Больше всего из журналистской работы взволновала совсем непритязательная история. В древнем скрипучем доме на Малом Городище одиноко доживала свой век старая женщина. Казалось, кому она нужна – полуслепая, больная, неграмотная? Но молодые парни, проживавшие там же, прознали, что единственный её сынок-кормилец погиб на фронте, и к празднику Победы соорудили из брошенной плиты рукомойника памятную мемориальную доску, вывесили на всеобщее обозрение без всяких согласований, порадовали мать-старуху. Был в её угасающей жизни такой светлый день.
В новом тысячелетии, в новой стране вроде так не глохнет, не вязнет эхо Великой Отечественной. Не выцветают краски 9-го мая. В праздничных колоннах молодёжь несёт портреты своих отважных прадедов, поёт песни военных лет, выстраивает тематические мизансцены. Принимаются судьбоносные решения властями всех уровней, сыплются льготы. «И всё же, всё же, всё же…». Мне непонятно, почему спустя шестьдесят пять лет не похоронен последний погибший солдат, почему при более чем трёх миллионах пропавших без вести соотечественников поиск останков ведут энтузиасты - школьники и студенты, а государство самоустранилось… Почему, в конце концов, не закрыта позорная очередь на квартиры для участников войны, как она смогла дожить до наших дней?
А сами-то - народ, общество - чем занимались? Кто воспитал придурков, которые из любопытства, видите ли, гасят Вечный огонь? Грабят квартиры фронтовиков, несут барыгам боевые ордена и медали тоже не марсиане. Печалит меня и то обстоятельство, что на стене хайтековского небоскрёба, поглотившего тот дом на Малом Городище, не обнаружил я мемориальную доску с именем Витька, снова выбросили её на свалку.

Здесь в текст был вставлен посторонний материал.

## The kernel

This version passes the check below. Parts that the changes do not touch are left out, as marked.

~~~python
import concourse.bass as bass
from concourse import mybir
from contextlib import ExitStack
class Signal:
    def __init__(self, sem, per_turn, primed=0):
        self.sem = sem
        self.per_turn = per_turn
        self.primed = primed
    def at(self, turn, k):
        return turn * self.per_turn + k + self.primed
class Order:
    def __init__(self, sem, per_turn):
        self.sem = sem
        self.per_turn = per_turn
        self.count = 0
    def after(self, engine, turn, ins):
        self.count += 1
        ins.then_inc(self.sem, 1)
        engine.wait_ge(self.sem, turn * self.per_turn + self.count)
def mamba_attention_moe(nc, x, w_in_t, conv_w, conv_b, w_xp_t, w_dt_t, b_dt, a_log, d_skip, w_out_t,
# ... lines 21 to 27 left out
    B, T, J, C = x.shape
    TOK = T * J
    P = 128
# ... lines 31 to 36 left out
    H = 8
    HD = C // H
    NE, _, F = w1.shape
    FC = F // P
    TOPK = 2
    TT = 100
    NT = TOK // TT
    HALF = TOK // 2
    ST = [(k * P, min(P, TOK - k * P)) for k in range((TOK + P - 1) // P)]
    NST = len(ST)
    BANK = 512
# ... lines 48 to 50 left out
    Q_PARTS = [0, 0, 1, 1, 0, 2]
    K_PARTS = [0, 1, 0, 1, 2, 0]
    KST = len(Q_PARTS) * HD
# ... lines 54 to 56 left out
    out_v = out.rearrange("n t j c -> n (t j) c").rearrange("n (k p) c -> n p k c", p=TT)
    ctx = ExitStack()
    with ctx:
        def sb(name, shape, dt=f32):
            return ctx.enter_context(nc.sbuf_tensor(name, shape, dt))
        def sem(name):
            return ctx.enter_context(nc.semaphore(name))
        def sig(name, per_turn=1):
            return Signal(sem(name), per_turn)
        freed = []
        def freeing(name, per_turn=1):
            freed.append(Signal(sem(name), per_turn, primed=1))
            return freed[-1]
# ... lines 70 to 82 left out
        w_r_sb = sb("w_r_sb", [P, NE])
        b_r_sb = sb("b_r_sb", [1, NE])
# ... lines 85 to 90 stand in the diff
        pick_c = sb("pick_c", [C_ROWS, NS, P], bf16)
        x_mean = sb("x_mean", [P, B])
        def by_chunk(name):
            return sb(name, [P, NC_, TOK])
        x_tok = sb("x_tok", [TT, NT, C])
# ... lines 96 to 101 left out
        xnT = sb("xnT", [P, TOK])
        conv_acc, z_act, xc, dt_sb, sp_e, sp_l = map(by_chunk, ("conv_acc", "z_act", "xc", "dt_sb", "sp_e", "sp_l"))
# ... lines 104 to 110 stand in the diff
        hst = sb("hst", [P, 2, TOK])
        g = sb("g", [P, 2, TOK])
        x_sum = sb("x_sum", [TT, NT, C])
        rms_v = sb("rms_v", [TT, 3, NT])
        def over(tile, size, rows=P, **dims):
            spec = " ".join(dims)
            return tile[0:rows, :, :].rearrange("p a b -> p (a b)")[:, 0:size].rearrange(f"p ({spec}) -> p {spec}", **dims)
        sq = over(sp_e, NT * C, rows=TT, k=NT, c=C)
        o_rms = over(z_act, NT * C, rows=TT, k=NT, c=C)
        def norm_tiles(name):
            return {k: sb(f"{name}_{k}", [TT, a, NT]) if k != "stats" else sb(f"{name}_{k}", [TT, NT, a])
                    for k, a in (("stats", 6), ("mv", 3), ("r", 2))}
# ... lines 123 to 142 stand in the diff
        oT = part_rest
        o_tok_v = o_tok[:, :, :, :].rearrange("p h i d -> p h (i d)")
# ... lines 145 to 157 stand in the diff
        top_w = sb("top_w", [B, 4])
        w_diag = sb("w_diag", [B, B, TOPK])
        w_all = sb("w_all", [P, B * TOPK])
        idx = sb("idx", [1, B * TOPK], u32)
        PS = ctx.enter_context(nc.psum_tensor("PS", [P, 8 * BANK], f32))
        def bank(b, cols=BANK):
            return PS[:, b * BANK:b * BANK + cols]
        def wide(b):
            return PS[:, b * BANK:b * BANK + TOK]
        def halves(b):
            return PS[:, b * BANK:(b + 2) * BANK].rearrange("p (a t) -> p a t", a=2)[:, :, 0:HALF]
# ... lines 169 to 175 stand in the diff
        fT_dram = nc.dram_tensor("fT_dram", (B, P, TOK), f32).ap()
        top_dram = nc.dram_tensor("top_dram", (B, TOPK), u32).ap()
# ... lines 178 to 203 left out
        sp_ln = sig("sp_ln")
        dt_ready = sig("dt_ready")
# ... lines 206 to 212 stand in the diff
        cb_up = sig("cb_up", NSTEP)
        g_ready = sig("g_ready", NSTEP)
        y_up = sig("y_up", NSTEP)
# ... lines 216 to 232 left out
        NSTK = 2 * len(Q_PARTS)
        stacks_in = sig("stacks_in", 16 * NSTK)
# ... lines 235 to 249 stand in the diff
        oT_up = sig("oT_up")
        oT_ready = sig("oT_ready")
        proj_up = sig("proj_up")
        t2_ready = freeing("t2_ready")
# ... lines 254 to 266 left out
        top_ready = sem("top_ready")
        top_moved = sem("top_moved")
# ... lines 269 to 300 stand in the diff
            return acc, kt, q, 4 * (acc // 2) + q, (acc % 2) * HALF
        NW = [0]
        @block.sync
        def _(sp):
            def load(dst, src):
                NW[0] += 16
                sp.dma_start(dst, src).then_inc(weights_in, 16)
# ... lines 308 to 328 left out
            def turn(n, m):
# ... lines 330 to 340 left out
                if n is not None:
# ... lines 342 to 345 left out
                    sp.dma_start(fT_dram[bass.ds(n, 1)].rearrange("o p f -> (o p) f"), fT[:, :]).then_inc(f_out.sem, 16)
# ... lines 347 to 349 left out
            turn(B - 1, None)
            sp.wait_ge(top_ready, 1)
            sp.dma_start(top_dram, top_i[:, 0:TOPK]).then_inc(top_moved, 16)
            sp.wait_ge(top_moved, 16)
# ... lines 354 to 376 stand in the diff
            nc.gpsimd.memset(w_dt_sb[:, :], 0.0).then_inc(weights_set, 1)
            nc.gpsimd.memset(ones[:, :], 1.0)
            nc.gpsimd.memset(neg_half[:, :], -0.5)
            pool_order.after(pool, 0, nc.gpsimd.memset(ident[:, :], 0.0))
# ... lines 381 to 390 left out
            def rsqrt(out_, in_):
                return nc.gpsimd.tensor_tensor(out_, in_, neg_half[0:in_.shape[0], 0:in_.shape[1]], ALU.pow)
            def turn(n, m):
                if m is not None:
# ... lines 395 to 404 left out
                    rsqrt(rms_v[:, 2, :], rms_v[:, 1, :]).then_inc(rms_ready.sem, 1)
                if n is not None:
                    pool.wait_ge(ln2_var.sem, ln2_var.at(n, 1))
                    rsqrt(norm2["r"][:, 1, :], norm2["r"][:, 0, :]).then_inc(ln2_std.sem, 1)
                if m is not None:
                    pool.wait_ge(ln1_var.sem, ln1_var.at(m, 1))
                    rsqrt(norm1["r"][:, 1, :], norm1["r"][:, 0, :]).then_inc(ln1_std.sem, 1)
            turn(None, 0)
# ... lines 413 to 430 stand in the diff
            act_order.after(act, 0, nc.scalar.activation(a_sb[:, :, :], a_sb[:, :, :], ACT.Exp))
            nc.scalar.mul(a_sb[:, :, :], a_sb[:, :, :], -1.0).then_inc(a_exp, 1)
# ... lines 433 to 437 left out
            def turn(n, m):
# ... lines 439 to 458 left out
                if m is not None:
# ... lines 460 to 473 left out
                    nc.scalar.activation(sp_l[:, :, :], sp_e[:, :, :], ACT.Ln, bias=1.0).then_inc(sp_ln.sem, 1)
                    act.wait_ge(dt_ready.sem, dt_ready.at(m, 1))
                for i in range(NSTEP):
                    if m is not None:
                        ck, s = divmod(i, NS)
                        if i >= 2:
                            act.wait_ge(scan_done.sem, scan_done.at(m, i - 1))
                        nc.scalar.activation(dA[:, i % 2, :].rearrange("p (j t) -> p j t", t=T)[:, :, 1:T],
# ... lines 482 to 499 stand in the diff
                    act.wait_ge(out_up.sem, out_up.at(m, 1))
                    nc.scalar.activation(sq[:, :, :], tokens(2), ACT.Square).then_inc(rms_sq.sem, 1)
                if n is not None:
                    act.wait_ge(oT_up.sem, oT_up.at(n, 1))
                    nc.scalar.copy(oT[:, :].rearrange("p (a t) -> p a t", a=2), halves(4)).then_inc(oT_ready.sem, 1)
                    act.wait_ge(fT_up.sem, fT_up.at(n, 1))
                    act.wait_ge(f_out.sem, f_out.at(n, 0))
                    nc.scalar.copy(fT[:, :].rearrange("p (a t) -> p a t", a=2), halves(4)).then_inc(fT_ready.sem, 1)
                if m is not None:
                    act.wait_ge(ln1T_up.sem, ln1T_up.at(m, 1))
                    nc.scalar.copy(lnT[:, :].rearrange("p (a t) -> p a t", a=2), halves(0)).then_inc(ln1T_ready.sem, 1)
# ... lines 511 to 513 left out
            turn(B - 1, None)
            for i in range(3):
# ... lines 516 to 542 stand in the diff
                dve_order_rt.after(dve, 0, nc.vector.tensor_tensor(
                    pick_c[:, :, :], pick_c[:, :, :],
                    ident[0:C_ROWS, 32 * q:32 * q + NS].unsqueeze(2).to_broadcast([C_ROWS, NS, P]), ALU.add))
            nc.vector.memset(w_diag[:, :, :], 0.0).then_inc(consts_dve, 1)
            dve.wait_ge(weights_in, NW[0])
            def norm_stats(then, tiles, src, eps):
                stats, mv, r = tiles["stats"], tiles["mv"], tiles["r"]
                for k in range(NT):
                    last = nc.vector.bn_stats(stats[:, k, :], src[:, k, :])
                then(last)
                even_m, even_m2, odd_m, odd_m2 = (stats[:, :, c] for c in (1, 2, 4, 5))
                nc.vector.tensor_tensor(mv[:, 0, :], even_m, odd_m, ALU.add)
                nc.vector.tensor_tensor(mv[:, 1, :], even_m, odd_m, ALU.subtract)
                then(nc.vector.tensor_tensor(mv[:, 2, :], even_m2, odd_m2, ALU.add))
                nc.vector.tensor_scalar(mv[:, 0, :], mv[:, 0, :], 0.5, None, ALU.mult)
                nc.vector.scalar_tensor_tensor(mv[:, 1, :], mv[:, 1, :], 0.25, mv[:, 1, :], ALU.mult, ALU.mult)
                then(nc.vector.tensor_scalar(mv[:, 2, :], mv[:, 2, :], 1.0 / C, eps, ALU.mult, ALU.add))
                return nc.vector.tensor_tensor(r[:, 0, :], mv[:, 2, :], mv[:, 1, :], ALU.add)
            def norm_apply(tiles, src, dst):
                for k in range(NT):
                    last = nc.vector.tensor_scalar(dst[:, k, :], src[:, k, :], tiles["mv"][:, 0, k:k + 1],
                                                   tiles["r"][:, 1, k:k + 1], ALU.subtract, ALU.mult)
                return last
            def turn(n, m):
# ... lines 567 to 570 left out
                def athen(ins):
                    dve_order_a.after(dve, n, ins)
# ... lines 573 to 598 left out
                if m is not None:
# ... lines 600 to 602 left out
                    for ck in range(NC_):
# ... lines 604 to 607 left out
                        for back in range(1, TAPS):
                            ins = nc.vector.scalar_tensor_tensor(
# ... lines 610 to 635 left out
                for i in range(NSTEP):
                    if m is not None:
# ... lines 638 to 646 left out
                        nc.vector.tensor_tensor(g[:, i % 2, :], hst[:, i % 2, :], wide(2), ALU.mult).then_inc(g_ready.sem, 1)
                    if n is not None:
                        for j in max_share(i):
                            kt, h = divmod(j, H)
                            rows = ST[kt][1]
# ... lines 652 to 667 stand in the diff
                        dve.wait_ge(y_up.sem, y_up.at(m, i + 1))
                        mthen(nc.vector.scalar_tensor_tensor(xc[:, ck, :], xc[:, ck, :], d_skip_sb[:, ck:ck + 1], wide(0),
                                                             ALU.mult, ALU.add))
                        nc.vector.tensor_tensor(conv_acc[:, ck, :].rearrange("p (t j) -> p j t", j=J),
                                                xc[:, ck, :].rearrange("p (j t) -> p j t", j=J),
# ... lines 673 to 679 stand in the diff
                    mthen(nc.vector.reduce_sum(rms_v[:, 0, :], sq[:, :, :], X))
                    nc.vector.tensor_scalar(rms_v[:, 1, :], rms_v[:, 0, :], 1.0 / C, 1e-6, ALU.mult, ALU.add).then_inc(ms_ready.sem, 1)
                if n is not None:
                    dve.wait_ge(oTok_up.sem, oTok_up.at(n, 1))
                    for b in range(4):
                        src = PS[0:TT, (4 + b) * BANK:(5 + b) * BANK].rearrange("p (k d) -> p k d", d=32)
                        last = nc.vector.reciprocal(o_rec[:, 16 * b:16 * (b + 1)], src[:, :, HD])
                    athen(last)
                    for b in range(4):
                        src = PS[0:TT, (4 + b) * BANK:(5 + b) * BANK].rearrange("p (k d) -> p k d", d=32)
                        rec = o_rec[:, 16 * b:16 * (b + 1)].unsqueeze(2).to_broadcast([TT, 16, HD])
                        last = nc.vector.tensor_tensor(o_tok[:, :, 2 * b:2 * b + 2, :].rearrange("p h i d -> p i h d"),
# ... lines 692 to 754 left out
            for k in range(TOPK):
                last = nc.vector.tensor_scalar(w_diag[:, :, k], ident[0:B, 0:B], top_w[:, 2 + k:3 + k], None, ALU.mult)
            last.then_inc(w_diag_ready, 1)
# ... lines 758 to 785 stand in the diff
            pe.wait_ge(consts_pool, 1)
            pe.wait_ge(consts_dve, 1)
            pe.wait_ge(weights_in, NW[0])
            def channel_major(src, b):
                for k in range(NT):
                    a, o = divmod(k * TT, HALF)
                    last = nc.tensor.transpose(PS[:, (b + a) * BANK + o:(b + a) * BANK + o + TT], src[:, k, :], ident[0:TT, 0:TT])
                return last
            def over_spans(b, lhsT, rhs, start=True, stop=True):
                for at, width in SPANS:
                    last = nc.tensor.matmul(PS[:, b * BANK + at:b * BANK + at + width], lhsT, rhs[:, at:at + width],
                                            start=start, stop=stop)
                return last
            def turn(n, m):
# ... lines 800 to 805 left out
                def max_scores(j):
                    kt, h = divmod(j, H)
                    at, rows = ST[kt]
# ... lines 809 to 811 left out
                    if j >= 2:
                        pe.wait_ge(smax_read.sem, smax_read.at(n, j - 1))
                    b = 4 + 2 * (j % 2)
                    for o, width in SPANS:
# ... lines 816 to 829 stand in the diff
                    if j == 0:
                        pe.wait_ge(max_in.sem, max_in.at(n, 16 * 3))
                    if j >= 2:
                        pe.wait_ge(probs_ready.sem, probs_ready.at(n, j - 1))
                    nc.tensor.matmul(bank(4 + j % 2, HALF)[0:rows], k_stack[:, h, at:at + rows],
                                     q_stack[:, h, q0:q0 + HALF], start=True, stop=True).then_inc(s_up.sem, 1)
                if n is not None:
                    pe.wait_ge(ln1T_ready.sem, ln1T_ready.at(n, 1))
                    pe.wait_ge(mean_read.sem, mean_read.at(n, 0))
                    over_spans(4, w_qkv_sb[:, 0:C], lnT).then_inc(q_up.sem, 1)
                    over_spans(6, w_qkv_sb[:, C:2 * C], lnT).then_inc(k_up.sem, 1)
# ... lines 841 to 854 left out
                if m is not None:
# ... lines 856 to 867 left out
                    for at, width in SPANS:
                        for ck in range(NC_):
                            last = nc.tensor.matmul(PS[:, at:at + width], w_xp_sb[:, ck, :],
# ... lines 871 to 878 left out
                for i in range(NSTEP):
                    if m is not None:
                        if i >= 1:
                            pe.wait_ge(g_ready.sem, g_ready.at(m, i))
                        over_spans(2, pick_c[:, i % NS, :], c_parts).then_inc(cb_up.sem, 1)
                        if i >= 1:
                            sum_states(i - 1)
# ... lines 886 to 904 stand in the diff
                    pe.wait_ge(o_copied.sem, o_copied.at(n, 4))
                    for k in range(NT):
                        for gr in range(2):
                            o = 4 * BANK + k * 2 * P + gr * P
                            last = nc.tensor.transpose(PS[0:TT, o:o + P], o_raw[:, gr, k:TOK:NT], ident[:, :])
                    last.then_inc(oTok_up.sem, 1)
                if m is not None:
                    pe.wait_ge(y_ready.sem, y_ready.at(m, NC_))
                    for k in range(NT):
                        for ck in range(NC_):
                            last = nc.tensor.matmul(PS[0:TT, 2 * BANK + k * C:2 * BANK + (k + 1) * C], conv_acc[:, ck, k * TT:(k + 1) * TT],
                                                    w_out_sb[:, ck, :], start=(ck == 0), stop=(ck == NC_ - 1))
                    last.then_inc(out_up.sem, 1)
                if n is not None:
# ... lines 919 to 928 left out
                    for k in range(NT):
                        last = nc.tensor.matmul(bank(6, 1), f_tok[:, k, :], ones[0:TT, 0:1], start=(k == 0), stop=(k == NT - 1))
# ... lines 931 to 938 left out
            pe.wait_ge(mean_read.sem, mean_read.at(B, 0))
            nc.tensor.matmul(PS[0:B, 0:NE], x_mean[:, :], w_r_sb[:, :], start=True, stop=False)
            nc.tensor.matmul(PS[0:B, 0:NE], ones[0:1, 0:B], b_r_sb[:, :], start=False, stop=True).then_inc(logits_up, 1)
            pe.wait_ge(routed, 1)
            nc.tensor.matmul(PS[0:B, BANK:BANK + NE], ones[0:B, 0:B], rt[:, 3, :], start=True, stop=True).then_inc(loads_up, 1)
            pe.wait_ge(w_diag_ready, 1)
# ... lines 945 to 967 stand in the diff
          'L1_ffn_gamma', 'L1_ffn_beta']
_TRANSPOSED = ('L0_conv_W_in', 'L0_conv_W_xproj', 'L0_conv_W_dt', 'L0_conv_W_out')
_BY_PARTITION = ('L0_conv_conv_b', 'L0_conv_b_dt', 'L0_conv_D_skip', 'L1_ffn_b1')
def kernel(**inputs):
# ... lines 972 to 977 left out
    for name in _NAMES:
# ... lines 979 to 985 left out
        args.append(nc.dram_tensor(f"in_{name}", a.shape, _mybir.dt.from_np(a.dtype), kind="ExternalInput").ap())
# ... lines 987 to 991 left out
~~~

… «Разрыв-травой, травою мы прорастаем по горькой, по великой, по нашей кровью политой земле»… Их становится всё меньше и меньше. Героев и незнаменитых пахарей войны, праведников и грешников, солдат и командиров… Мадонн с санитарными сумками. Тружениц тыловых заводов и госпиталей, колхозных нив и ферм. Безутешных вдов… Не уходите, слышите? Не уходите из истории Отечества, нашей общей памяти, из семейных альбомов и преданий, из детских снов. И пусть не только у меня стынет кровь в жилах, когда звучит песня «Вставай, страна огромная, вставай на смертный бой…».